Anyway, my point here is, another controversy just this week is engulfing her. 

And this one I have some sympathy for, because no one loves dogs more than me, but she is bringing her dog into work. That’s against the rules.

You’re not allowed to bring dogs to work; it’s a breach of the council’s tenancy agreement to have her Staffordshire Bull Terrier Teddy rocking up to the office. 

Not only does she bring it in, it’s reported she gets staff to regularly walk it. 

Wellington ratepayers, quick question? Is that a valuable use of your ratepayer dollars?

Now as a dog lover, particularly of my own dog, I too would love to bring her into the office. But I know not everyone’s a dog person and it’s not my work’s job to house my dog while I’m there. 

We had someone who shall remain nameless bring their dog in once, but it did number two’s on the newsroom carpet, so it was outskis and no dogs have been seen in our office since. 

But none of that’s the point; the point is the Wellington Council premises does not allow animals, and yet Whanau is flouting that for her own precious pooch. So my first question is, is this acceptable? 

My second question is how many personal controversies surrounding a Mayor are too many? 

Thirdly, Wellingtonians, are you having fun yet?
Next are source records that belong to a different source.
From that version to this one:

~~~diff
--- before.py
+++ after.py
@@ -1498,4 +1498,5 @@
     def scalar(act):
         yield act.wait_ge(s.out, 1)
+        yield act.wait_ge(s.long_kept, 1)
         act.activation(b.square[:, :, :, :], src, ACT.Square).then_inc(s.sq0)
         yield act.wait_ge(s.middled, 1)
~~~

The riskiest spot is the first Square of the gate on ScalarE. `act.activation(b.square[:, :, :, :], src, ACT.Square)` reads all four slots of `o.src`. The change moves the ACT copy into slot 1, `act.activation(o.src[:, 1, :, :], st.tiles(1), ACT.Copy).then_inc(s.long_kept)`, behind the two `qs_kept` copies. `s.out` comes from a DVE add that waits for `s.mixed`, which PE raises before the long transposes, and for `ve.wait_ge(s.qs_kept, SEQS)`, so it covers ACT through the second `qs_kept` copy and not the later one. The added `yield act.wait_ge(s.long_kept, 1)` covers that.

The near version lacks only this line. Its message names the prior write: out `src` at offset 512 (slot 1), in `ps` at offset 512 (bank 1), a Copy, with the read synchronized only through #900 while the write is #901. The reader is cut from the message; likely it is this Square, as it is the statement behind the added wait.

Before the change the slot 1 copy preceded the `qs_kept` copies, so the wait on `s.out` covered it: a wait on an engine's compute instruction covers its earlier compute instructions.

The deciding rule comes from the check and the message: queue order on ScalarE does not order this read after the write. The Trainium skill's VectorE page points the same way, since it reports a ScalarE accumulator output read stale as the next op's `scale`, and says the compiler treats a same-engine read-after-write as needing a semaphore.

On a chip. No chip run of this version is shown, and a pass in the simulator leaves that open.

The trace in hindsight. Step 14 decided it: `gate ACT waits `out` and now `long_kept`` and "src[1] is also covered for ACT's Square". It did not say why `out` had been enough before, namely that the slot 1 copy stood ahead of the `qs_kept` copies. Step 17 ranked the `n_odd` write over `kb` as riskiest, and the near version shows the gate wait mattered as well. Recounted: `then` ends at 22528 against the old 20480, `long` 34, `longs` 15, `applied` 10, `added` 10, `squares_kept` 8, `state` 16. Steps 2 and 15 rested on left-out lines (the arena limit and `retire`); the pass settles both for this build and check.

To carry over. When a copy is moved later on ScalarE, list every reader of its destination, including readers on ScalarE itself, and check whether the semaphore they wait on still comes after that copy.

Kate Hawkesby is a political broadcaster on Newstalk ZB - her articles can be seen HERE.

7 comments:

Robert Arthur said...

Who would have guessed the breed of dog? Ownership of such has been so universal for so long it presumably now quaifies as tikanga and te ao. It is certainly a different world view from mine.

Anonymous said...

Go Kate, you're on a roll with this one. Tory didn't look that appealing to me before the election and less so now. Who would have thought we would have a Mayor who is a Road to Zero Zombie, (gosh I laughed when I saw her PhD thesis subject) and wonders out loud if anyone knows who she is, leaves a restaurant drunk without paying and takes her Staffordshire terrier dog to work because although it's forbidden, no-one has asked her to stop. What a fine example of brown entitlement. I said that to counter Martyn Bradbury saying anyone who was against the dog going to work was picking on Tory because they are racist! He should know better. As an aside there is a saying that dogs tend look like their owners.
MC

Anonymous said...

I think Michael Basset has given her a name that will stick for a while tipsy Tory

Anonymous said...

Summed in two words - 'claimed entitlement'

MC said...

The mutt in the office is the enactment of the well entrenched Maori recalcitrance, the "you can't tell me what to do" attitude of defiance, that constantly lands many of them in the shit. God help Wellington. Seems they're toxically woke enough without this moron.

John S said...

No - us Wellingtonians are not having fun yet as measured by rate increases and collapsing infrastructure. But definitely having fun watching tipsy Tory self-destruct.

DeeM said...

You get what you deserve. Wellingtonians are the wokest bunch of Greeny loving Lefties in the country.

Maybe they want a dysfunctional city that feels like a ghost-town and is unsafe to walk around after dark. Where gender and climate change are more important than getting your pipes repaired or value-for-money basic services.
Don't know, don't care. Because you wouldn't catch me dead in the place.

One thing's for sure. Tory will demand big rates rises to make Wellington "fun" again, but like all Left-wing incompetents she'll waste it all on getting her dog walked or her next big piss-up.

Grow up Wellington and try and elect someone at least half-way fit for purpose!